Setelah ekstraksi dan penyaringan, madu mengalami thermal-perawatan untuk mengurangi tingkat kelembaban dan untuk menghancurkan ragi. Pemanasan tidak membantu untuk mencairkan kristal dalam madu. Meskipun, perlakuan panas secara efektif dapat mengurangi pengurangan kelembaban, mengurangi dan menunda kristalisasi, dan menghancurkan sel-sel ragi sepenuhnya, hal ini juga Hasil di kerusakan produk. pemanasan meningkatkan tingkat hydroxymethylfurfural (HMF) sangat. Maksimum tingkat hukum yang diijinkan HMF adalah 40mg / kg. Selanjutnya, pemanasan mengurangi enzim (Misalnya diastase) aktivitas dan mempengaruhi kualitas sensorik dan mengurangi kesegaran madu. pengolahan panas menggelapkan warna madu alam (Browning), Juga. Dalam pemanasan khususnya di atas 90 ° C hasil di karamelisasi gula. Perlakuan panas jatuh pendek dalam penghancuran mikroorganisme tahan panas.

Karena keterbatasan perlakuan panas, Upaya penelitian fokus pada alternatif non-termal, seperti radiasi gelombang mikro, inframerah pemanasan, ultrafiltrasi dan ultrasonikasi.

Ultrasonication Madu

Ultrasonication adalah non-termal alternatif pengolahan untuk banyak produk makanan cair. Nya tenaga mesin sedang digunakan untuk lembut namun efektif Mikroba inaktivasi dan pengurangan ukuran partikel. Ketika madu terkena ultrasonication, sebagian besar sel-sel ragi yang hancur. sel-sel ragi yang bertahan sonikasi umumnya kehilangan kemampuan mereka untuk tumbuh. Hal ini akan mengurangi tingkat fermentasi madu secara substansial.

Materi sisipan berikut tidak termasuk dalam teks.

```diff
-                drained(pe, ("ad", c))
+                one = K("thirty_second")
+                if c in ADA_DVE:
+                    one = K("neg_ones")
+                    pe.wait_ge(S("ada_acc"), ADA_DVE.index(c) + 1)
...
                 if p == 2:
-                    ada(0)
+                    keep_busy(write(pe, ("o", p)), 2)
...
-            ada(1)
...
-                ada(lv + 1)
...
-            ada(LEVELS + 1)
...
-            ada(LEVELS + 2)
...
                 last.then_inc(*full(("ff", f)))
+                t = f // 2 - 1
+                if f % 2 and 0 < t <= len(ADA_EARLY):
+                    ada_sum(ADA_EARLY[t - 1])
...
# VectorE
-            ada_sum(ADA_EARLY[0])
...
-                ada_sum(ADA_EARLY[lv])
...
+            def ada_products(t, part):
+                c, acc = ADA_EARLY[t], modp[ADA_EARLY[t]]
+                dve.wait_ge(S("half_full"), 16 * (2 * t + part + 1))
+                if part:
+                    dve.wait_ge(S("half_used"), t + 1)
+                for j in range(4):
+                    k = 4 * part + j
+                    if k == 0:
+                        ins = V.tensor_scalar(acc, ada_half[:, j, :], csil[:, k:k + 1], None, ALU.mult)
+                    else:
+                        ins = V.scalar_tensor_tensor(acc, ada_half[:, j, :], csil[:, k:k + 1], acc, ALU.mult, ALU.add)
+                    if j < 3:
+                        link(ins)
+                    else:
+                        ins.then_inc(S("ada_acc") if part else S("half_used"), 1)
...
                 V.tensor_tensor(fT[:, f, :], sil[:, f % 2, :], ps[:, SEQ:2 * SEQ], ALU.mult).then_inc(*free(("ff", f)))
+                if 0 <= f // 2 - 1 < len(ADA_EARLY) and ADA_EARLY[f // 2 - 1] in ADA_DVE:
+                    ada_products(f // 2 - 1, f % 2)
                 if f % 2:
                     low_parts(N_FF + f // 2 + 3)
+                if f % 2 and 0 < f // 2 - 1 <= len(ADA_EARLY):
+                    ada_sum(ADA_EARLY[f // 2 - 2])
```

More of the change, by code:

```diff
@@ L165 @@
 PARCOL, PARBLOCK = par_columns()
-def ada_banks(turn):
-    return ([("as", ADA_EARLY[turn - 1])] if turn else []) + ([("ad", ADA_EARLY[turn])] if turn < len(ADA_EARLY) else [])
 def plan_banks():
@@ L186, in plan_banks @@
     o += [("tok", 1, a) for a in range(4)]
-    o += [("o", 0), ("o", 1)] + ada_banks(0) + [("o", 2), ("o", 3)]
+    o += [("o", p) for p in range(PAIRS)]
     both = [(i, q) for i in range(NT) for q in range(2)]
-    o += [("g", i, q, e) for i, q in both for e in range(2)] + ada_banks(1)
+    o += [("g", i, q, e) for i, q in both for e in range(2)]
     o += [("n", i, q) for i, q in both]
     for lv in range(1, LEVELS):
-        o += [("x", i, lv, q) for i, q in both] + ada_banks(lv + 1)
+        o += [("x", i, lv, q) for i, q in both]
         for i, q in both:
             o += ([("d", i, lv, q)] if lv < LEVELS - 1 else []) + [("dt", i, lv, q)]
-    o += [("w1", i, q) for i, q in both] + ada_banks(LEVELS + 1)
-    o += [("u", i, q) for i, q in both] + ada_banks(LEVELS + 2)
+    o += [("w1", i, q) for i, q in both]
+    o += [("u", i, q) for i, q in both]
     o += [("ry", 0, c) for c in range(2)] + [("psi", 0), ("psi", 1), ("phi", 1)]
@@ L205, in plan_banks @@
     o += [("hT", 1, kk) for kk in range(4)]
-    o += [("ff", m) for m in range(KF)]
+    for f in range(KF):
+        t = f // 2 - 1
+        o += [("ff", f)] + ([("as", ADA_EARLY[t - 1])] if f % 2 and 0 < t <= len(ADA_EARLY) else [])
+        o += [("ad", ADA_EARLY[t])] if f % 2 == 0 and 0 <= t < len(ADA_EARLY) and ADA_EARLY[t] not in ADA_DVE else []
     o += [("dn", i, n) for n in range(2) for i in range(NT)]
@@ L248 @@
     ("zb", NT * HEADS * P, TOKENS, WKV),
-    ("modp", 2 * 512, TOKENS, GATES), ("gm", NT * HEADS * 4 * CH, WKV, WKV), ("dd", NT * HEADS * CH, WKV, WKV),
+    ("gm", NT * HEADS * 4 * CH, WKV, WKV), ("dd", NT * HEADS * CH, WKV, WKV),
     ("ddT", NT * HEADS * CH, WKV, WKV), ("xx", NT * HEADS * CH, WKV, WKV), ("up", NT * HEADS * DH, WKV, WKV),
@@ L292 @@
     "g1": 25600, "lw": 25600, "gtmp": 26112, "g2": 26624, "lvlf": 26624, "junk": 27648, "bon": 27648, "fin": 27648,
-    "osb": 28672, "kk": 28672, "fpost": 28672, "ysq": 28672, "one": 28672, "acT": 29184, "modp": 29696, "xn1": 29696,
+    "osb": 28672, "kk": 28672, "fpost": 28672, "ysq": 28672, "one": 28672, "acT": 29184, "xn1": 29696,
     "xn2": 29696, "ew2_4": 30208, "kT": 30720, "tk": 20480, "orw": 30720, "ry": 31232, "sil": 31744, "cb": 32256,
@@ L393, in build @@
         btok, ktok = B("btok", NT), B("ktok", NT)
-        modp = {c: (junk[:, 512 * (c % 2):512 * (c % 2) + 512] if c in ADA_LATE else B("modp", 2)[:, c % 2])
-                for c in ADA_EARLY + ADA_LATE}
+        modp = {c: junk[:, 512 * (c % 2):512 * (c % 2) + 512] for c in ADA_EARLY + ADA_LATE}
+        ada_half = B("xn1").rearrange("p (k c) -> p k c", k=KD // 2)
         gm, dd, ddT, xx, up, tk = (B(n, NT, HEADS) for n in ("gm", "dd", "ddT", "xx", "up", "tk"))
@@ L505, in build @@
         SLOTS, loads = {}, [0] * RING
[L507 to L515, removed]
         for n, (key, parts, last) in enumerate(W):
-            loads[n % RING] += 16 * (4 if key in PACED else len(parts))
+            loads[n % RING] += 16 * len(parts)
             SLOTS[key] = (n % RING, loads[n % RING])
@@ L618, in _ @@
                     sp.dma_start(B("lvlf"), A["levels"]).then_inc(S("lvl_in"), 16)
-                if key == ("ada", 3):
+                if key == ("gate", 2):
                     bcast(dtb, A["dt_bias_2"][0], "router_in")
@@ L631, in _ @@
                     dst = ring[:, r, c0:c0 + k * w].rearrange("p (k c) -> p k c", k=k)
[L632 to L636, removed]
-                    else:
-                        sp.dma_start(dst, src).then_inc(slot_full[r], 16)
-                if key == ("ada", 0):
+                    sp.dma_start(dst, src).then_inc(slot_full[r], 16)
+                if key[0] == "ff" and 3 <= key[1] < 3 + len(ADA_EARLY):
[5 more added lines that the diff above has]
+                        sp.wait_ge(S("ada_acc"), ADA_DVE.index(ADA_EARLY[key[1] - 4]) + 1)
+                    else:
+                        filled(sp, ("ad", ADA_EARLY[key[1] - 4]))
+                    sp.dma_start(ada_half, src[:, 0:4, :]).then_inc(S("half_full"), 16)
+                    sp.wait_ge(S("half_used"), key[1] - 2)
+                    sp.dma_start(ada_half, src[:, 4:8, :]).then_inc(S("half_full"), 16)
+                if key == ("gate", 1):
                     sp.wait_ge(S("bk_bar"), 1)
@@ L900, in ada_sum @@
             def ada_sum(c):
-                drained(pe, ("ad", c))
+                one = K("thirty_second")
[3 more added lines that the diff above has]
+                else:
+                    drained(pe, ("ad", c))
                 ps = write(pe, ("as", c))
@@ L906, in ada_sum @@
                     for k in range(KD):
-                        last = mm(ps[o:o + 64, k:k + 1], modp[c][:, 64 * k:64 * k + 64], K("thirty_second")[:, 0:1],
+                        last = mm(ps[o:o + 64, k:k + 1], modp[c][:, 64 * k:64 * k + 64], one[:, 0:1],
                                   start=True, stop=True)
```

Ultrasonication tidak juga menghilangkan kristal yang ada dan menghambat kristalisasi lanjut dalam madu. Dalam aspek ini, hal ini sebanding dengan memanaskan madu. Ultrasonically dibantu pencairan dapat bekerja di substansial suhu proses yang lebih rendah approx. 35 ° C dan bisa mengurangi waktu pencairan kurang dari 30 detik. Kai (2000) mempelajari pencairan ultrasonik madu Australia (kotak Brush, kulit kayu Stringy, Yapunyah dan kotak kuning). Studi menunjukkan, sonikasi bahwa pada frekuensi 20kHz cair kristal dalam madu, sepenuhnya. sampel ultrasonically diperlakukan tetap dalam kondisi cair untuk approx. 350 hari (+ 20% jika dibandingkan dengan perlakuan panas). Karena minimal paparan panas, Hasil pencairan ultrasonik dalam retensi lebih besar dari aroma dan rasa. sampel disonikasi menunjukkan hanya Peningkatan HMF rendah dan Penurunan rendah dalam kegiatan diastase. Sebagai sedikit energi termal yang dibutuhkan, penerapan USG membantu untuk menghemat biaya pengolahan bila dibandingkan dengan pemanasan konvensional dan pendinginan.

Seperti yang ditunjukkan dalam gambar studi Kai juga mengungkapkan, bahwa berbagai jenis madu memerlukan intensitas dan waktu sonikasi yang berbeda. Untuk alasan ini, kami merekomendasikan pelaksanaan uji coba menggunakan bangku-top sistem ukuran sonikasi. tes pendahuluan harus dilakukan dalam mode batch, sedangkan uji coba pengolahan lebih lanjut memerlukan aliran sel untuk resirkulasi bertekanan atau in-line pengujian.

Untuk Informasi Lebih Lanjut!

Silahkan isi formulir di bawah ini, jika Anda ingin meminta informasi tambahan mengenai penggunaan USG dalam pengolahan madu.









Harap dicatat bahwa Kebijakan pribadi.


Literatur

Subramanian, R., Umesh Hebbar, H., Rastogi, N.K. (2007): Pengolahan Madu: Sebuah Tinjauan, di: International Journal of Food Properties, 10: 127-143, 2007.

Kai, S. (2000): Investigasi ke Ultrasonic Pencairan Honeys Australia, The University of Queensland (Australia), Departemen Teknik Kimia.